El escepticismo y la duda crecen cuando hay una gran discrepancia con las distintas encuestas como hoy está ocurriendo en torno a la elección presidencial. Algunas, como Demotecnia y Parametría, colocan a Claudia Sheinbaum a decenas de ventaja de Xóchitl Gálvez. Demotecnia incluso se «atrevió» a darle una mayor intención de voto a Claudia que a AMLO en el 2018 (lo cual se ve muy inverosímil). Estas son propagadas con enjundia por los integrantes y voceros del régimen. Otras, como la de Reforma o El Financiero, muestran que Xóchitl es bastante competitiva.
Si la discrepancia es muy amplia, es natural que surjan dudas sobre la ética de las casas encuestadoras. Si algunas discrepan fuertemente de otras, entonces algunas se están equivocando groseramente de tal forma que, o tienen una metodología demasiado deficiente, o bien, que, en efecto, la ética no forma parte del ejercicio demoscópico que están llevando a cabo.
El poder político, como decía, tiene incentivos para que las encuestas que llegan a la opinión pública les sean favorables. A su vez, las encuestadoras viven de su reputación. Si las encuestas fallan, entonces tendrán menos credibilidad en ejercicios posteriores. Un caso emblemático fue el de GEA-ISA, una encuestadora muy relevante en el 2012 que publicaba su encuesta diaria en el noticiario de Ciro Gómez-Leyva y que mostraba que Peña Nieto tenía una ventaja amplísima sobre sus contendientes. Nadie lo creyó, incluso la gente bromeaba sobre el asunto y, en efecto, aunque Peña Nieto fue el candidato vencedor en el 2012, lo hizo por un margen bastante menor al predicho por GEA-ISA al punto en que el propio Gómez-Leyva reconoció que la encuesta falló.
Y, al día de hoy, ese hecho le sigue cobrando factura a GEA-ISA.

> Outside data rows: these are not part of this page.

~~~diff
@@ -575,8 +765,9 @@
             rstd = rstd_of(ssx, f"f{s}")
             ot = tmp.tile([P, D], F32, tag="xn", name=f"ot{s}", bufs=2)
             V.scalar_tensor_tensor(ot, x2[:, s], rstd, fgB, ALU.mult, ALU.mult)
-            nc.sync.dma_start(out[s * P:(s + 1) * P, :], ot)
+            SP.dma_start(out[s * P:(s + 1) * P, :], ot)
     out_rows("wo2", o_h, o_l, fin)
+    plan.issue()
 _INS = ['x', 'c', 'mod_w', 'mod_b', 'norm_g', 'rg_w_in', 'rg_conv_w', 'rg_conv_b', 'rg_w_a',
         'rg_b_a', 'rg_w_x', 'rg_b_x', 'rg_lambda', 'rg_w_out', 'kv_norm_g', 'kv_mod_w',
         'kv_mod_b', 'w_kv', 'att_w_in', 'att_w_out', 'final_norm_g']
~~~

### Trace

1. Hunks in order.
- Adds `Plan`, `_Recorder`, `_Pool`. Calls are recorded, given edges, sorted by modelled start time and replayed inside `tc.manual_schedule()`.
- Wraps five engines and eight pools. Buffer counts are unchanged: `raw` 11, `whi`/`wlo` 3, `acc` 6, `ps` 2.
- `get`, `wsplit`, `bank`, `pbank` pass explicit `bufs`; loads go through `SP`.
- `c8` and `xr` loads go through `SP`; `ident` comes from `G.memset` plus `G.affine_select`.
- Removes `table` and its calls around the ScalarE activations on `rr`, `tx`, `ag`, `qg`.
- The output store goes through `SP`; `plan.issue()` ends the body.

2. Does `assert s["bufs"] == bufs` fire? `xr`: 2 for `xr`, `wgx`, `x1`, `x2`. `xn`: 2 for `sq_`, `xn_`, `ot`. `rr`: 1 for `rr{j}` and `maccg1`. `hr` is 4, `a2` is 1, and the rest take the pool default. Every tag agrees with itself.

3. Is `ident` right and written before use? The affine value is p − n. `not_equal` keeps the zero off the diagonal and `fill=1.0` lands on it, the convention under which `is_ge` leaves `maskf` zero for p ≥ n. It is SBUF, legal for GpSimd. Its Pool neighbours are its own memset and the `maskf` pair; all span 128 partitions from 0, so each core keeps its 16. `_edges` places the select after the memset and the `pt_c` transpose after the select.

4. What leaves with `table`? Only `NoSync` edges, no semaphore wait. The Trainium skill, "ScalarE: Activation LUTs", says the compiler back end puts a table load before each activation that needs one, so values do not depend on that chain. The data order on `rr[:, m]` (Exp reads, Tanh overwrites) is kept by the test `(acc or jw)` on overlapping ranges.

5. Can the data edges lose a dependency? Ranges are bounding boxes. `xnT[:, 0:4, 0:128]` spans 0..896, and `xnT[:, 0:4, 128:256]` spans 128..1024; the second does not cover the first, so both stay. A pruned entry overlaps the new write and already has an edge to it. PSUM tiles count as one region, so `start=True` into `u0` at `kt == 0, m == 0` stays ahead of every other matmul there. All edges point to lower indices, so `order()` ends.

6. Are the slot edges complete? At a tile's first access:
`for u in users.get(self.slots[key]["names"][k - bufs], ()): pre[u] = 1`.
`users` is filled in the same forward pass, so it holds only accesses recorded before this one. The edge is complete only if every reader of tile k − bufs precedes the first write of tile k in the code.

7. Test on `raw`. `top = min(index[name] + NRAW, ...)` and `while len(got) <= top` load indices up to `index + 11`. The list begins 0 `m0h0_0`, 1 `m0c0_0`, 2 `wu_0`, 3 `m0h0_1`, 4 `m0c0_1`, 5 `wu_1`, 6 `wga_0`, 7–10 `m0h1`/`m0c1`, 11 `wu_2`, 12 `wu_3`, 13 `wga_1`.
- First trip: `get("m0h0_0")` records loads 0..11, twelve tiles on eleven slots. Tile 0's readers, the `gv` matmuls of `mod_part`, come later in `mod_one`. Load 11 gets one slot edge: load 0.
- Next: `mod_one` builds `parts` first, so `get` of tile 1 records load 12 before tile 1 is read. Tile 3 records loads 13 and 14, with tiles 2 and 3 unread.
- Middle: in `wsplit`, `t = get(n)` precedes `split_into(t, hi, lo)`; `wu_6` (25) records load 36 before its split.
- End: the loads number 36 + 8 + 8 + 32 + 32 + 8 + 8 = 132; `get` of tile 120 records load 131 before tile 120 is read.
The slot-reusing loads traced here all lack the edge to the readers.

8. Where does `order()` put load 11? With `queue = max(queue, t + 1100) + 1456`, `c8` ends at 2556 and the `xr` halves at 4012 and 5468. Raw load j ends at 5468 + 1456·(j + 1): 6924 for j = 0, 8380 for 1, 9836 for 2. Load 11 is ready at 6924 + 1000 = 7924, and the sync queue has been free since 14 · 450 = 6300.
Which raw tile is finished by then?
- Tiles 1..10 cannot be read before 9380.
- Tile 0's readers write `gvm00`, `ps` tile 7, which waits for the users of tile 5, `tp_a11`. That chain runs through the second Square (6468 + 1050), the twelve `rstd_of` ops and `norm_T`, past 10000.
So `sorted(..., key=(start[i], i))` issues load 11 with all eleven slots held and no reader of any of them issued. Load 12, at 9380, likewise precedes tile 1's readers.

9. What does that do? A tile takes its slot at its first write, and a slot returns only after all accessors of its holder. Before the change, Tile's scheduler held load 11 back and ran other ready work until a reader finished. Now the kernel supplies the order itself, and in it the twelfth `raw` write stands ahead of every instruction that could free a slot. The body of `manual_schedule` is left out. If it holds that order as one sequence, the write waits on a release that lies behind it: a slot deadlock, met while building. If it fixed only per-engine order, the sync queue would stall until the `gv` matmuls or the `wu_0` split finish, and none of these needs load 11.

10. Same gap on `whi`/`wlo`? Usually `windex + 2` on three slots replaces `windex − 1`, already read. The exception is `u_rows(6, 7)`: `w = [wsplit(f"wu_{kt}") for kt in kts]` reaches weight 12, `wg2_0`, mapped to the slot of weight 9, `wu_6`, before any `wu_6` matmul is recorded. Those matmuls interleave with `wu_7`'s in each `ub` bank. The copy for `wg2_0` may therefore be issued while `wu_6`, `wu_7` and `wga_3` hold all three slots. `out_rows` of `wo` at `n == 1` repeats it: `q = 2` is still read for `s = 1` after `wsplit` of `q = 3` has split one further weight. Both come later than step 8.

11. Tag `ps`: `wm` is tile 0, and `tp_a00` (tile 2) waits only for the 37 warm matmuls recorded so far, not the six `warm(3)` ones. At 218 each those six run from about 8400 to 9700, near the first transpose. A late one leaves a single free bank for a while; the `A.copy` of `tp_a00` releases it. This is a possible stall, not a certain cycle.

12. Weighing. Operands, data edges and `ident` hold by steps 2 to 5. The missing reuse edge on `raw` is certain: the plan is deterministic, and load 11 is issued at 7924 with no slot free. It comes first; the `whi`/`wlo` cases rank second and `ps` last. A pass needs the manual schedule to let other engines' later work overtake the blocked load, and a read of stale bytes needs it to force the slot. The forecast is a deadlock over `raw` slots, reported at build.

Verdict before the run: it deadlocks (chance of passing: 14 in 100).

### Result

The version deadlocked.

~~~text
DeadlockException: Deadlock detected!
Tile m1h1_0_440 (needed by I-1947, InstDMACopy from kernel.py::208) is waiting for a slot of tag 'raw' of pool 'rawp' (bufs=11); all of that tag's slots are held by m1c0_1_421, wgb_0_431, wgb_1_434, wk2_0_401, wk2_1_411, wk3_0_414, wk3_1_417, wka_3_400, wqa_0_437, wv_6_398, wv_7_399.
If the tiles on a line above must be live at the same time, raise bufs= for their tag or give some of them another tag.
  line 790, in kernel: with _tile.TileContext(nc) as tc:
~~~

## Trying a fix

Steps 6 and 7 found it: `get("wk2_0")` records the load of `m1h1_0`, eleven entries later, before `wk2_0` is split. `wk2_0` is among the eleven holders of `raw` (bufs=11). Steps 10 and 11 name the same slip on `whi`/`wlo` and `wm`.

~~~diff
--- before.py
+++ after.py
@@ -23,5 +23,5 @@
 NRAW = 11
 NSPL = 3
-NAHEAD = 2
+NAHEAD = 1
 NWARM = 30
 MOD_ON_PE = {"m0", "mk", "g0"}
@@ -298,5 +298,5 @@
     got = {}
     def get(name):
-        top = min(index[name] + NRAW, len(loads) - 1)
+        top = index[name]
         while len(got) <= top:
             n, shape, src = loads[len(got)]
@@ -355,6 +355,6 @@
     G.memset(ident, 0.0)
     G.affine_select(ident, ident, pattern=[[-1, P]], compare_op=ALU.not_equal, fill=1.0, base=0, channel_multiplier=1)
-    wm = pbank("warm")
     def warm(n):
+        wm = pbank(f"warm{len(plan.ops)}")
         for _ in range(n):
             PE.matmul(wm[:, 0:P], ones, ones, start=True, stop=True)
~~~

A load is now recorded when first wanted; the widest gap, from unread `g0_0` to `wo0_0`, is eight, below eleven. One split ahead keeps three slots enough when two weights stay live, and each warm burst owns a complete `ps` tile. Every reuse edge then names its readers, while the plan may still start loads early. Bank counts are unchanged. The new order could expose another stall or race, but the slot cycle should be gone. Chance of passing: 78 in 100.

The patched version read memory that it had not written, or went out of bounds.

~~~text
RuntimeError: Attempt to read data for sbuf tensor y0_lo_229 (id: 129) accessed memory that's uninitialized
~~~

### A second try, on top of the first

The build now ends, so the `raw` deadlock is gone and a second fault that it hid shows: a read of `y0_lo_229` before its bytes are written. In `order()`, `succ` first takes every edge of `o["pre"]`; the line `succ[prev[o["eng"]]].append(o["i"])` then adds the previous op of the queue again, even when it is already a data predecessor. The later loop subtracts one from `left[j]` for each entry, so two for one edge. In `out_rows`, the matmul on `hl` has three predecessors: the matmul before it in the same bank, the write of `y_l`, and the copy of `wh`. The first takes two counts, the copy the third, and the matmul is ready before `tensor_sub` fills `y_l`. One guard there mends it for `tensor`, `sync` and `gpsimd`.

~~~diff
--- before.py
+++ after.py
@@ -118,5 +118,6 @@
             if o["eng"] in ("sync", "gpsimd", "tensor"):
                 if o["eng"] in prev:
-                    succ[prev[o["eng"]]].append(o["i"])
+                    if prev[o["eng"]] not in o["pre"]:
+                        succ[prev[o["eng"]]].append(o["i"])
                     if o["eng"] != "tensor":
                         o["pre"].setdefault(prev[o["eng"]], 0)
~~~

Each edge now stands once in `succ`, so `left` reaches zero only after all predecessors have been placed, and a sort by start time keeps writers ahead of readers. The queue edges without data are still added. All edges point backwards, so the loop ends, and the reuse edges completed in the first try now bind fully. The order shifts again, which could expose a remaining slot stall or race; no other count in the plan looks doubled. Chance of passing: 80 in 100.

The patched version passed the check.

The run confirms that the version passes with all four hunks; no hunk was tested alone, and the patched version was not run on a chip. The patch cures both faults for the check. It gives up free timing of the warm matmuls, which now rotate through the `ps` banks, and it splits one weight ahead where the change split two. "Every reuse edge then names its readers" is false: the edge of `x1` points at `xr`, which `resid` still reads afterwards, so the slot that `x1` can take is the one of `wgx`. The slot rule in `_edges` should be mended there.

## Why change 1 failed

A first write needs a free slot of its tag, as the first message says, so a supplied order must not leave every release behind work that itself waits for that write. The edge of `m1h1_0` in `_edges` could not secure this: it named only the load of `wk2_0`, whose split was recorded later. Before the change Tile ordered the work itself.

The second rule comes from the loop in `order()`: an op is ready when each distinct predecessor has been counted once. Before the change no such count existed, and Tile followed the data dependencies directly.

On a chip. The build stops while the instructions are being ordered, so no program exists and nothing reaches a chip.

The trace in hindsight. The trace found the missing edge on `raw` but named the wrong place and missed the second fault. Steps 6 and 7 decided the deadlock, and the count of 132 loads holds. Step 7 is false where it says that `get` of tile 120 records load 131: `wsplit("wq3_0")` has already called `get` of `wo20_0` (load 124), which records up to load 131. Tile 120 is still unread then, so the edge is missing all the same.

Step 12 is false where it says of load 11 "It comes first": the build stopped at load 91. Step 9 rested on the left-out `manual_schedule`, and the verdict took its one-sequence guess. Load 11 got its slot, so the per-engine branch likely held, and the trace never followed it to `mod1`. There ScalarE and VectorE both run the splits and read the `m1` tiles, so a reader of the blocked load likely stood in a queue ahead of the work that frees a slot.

De aquí se deduce que el poder político tienen más incentivos para hacer que las «encuestas sean torcidas» que las propias casas encuestadoras que deben cuidar su reputación. Dicho esto, el poder político le debe dar a la casa encuestadora algún beneficio que supere al perjuicio que la casa encuestadora pueda llegar a tener si dentro de la opinión pública se crea un consenso de que esa casa encuestadora se vendió.

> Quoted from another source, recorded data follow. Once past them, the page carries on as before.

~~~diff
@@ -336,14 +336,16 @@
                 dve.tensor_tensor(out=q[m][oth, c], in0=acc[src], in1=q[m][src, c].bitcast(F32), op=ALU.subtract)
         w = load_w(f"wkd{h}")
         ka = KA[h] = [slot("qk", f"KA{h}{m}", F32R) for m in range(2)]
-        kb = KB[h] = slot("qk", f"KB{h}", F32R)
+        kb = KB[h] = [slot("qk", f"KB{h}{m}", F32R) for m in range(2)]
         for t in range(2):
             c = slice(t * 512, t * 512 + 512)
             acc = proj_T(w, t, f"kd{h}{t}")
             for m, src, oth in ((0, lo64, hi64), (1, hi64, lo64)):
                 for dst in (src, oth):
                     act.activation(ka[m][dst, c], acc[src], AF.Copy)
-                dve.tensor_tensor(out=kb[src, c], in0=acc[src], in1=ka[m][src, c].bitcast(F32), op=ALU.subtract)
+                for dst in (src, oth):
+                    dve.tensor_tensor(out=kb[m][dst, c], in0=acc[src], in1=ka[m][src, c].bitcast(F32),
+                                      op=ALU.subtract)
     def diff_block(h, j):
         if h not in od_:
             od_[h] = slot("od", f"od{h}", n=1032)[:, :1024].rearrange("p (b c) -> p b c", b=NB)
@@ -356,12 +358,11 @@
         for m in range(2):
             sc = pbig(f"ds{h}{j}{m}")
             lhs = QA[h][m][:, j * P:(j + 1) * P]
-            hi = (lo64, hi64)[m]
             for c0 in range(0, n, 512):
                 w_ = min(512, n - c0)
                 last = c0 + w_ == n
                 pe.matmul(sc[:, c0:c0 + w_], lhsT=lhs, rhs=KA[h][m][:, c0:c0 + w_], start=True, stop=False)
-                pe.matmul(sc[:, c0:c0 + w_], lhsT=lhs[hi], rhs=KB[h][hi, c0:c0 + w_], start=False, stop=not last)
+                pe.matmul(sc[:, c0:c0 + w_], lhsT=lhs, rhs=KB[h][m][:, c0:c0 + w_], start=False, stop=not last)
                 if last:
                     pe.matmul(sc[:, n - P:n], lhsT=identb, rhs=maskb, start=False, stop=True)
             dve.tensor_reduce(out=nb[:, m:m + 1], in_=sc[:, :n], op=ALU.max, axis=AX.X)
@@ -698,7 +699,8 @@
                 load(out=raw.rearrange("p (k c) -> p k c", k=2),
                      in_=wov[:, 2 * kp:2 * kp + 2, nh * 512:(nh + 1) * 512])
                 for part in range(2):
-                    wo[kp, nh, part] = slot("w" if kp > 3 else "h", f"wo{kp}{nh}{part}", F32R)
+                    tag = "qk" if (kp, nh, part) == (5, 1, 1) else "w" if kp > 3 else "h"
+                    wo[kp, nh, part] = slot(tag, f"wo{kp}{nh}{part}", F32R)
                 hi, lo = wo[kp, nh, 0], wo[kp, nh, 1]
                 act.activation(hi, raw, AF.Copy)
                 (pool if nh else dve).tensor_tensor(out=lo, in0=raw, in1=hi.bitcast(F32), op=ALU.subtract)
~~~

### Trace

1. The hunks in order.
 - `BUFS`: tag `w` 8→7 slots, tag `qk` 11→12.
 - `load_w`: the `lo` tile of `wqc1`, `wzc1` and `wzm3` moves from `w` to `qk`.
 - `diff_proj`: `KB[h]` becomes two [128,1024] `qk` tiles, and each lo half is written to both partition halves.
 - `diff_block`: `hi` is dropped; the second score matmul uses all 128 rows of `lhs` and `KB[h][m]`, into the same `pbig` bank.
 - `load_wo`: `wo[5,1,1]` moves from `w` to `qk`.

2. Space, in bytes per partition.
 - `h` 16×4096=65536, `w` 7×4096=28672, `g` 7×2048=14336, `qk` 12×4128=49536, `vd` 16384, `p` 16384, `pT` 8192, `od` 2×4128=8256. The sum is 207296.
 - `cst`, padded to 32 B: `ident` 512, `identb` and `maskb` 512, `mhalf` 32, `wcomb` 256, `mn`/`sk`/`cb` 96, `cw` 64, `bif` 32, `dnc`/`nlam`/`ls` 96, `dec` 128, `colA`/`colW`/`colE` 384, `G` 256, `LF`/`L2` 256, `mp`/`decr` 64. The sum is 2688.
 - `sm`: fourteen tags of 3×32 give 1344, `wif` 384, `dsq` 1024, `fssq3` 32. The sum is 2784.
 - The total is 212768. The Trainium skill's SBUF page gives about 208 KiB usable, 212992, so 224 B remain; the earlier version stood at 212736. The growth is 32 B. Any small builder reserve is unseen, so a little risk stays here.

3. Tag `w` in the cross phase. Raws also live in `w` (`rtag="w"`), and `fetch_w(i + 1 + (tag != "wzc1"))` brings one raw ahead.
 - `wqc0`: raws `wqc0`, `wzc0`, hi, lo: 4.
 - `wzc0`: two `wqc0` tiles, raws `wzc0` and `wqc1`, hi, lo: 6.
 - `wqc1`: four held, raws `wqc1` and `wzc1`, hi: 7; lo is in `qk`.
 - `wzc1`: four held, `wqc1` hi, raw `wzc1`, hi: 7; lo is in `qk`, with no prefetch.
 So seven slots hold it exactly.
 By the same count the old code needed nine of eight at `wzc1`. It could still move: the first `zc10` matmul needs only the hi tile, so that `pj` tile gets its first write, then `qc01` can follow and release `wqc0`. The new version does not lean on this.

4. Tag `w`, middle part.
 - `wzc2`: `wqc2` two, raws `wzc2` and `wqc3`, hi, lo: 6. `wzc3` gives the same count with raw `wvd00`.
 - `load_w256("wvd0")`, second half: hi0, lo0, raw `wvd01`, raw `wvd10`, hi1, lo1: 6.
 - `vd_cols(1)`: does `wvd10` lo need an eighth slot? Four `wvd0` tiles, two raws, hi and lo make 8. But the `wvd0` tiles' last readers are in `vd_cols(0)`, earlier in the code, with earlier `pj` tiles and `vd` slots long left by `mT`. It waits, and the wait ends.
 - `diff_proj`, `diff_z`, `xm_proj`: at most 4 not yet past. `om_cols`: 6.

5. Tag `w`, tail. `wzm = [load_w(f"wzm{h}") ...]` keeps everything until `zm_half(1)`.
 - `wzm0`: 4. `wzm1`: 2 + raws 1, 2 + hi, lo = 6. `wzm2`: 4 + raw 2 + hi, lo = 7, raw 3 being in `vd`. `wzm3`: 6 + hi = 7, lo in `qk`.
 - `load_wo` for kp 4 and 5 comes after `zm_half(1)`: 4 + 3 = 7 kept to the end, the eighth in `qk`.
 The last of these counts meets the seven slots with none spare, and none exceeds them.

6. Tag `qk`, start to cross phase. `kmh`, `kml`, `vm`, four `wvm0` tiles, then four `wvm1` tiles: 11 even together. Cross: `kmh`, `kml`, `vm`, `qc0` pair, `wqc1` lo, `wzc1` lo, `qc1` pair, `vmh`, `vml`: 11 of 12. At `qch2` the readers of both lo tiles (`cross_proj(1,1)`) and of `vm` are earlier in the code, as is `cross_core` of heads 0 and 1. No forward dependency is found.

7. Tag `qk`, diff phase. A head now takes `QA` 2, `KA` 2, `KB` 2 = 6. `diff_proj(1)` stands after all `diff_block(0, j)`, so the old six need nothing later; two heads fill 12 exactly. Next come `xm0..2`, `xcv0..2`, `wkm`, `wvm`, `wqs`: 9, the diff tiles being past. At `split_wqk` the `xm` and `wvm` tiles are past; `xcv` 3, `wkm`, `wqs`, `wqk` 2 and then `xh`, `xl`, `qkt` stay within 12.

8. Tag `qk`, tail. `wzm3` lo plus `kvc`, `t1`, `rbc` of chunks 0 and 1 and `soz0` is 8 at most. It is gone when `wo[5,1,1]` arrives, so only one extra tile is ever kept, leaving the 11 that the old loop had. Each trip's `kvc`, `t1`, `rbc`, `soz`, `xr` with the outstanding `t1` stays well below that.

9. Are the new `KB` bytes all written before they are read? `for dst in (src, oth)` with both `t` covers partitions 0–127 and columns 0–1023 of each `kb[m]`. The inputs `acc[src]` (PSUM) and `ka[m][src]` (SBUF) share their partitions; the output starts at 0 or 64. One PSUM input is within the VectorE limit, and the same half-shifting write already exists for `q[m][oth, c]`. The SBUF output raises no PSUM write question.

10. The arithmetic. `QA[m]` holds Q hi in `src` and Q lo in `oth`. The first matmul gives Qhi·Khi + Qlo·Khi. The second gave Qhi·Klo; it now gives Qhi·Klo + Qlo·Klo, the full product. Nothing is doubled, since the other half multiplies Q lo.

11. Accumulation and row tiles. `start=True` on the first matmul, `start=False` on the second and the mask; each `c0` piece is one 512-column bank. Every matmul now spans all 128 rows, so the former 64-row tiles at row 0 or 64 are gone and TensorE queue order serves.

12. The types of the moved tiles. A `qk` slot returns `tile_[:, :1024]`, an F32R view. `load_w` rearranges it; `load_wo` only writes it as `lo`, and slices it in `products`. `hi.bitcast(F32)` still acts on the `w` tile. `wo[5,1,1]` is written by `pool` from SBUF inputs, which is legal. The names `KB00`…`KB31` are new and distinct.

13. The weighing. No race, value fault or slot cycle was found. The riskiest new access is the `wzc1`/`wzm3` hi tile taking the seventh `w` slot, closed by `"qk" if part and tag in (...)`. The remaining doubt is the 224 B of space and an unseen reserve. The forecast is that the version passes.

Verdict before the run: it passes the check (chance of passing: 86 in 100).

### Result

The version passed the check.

Pero, aunque la encuestadora tenga un profundo sentido de la ética, puede llegar a equivocarse y que la gente piense que se ha vendido cuando no es así, sobre todo partiendo del hecho de que la gente no tiene conocimiento de estadística, no sabe cómo operan las encuestadoras ni cómo son sus metodologías. Para ellos, si su resultado (que no es tanto un pronóstico sino una «foto del momento») discrepa del resultado final, entonces «se vendieron». ¿Puede ocurrir así? Claro, pero no siempre.
Con todos estos asegunes, las encuestas van a estar ahí, la gente las va a tomar en cuenta aunque guarde cierto escepticismo hacia ellas. Será el día o pocos días después de la elección cuando se anuncie a la candidata ganadora cuando se haga el corte de caja y sepamos quienes fallaron.